8. The method of claim 3 wherein the antigen is S-100B and the antibody is anti-S-lOOB, whereby the biosensor can monitor patients for ischemic stroke.
9. The method of claim 3 wherein the antigen is SMNl-4 and the antibody is anti-SMNl-4, and further comprising step k comprising preparing a cellular extract, whereby a low value is indicative of spinal motor atrophy.
10. A method of coating an SPR biosensor specific for an analyte to reduced protein fouling, the method comprising a. providing an SPR biosensor; b. providing a solution of MHA or NHS-MHA with HT; c. incubating the SPR biosensor in the MHA-HT solution for a time sufficient to permit the formation of SAM; d. providing a solution of a ligand specific for the analyte; e. incubating the SPR biosensor with SAM in the ligand solution for a time sufficient for the ligand to react with the SAM, thereby providing the biosensor with ligands specific for the analyte.

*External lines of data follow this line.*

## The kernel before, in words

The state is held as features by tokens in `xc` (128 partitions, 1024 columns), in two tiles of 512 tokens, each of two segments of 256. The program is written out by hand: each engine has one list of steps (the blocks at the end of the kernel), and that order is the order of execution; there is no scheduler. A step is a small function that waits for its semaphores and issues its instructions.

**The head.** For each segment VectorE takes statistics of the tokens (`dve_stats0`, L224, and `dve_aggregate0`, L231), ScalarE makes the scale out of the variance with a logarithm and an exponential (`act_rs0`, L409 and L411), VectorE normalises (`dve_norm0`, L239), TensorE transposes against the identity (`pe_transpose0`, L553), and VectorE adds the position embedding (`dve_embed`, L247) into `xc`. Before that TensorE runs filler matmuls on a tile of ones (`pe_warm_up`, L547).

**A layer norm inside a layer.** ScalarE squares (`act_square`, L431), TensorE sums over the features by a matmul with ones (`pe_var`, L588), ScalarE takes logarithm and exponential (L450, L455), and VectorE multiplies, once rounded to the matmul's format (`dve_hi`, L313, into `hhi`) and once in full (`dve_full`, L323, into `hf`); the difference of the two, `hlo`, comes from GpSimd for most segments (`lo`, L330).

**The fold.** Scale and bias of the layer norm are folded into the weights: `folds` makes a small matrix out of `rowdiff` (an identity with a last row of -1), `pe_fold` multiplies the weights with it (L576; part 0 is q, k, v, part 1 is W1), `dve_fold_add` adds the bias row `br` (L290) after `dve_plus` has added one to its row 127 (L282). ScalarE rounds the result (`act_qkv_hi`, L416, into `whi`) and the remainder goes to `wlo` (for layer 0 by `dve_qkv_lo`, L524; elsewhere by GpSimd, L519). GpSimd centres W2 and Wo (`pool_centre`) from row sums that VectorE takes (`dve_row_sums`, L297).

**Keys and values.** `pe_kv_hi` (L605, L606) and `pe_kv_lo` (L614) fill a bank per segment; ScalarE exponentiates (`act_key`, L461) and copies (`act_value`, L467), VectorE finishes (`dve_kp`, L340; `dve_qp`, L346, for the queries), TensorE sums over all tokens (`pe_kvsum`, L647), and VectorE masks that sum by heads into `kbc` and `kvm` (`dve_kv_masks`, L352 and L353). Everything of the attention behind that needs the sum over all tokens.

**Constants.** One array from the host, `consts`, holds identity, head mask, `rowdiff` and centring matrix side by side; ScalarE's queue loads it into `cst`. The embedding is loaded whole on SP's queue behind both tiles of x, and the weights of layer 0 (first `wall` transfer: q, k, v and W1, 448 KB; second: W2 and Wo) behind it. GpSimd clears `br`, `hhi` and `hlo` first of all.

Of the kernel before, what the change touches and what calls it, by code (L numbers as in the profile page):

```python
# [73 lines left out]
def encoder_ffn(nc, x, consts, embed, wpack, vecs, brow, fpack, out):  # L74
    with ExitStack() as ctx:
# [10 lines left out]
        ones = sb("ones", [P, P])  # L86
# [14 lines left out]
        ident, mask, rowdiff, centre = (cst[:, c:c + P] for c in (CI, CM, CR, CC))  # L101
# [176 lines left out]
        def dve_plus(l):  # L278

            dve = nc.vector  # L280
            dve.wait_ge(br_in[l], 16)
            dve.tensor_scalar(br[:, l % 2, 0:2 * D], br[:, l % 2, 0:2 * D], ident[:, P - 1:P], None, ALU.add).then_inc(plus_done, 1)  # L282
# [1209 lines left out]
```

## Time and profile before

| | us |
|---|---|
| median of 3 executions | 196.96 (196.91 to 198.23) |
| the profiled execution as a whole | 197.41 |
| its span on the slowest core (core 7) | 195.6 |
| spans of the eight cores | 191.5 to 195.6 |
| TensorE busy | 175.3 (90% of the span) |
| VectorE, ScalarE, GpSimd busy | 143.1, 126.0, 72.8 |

11. The method of claim 10 wherein the analyte is an antigen and the ligand is an antibody.
12. The method of claim 11 wherein the antigen is cardiac myoglobin and the antibody is anti- myoglobin.
13. The method of claim 11 wherein the antigen is cardiac troponin I and the antibody is anti- cardiac troponin I.
14. The method of claim 11 wherein the antigen is interleukin-6 (IL-6) and the antibody is anti- IL-6, whereby the biosensor can monitor wound healing.
15. The method of claim 11 wherein the antigen is NSE and the antibody is anti-NSE, whereby the biosensor can monitor patients for ischemic stroke.
16. The method of claim 11 wherein the antigen is S-100B and the antibody is anti-S-lOOB, whereby the biosensor can monitor patients for ischemic stroke.
17. The method of claim 11 wherein the antigen is SMNl-4 and the antibody is anti-SMNl-4, and further comprising step k comprising preparing a cellular extract, whereby a low value is indicative of spinal motor atrophy.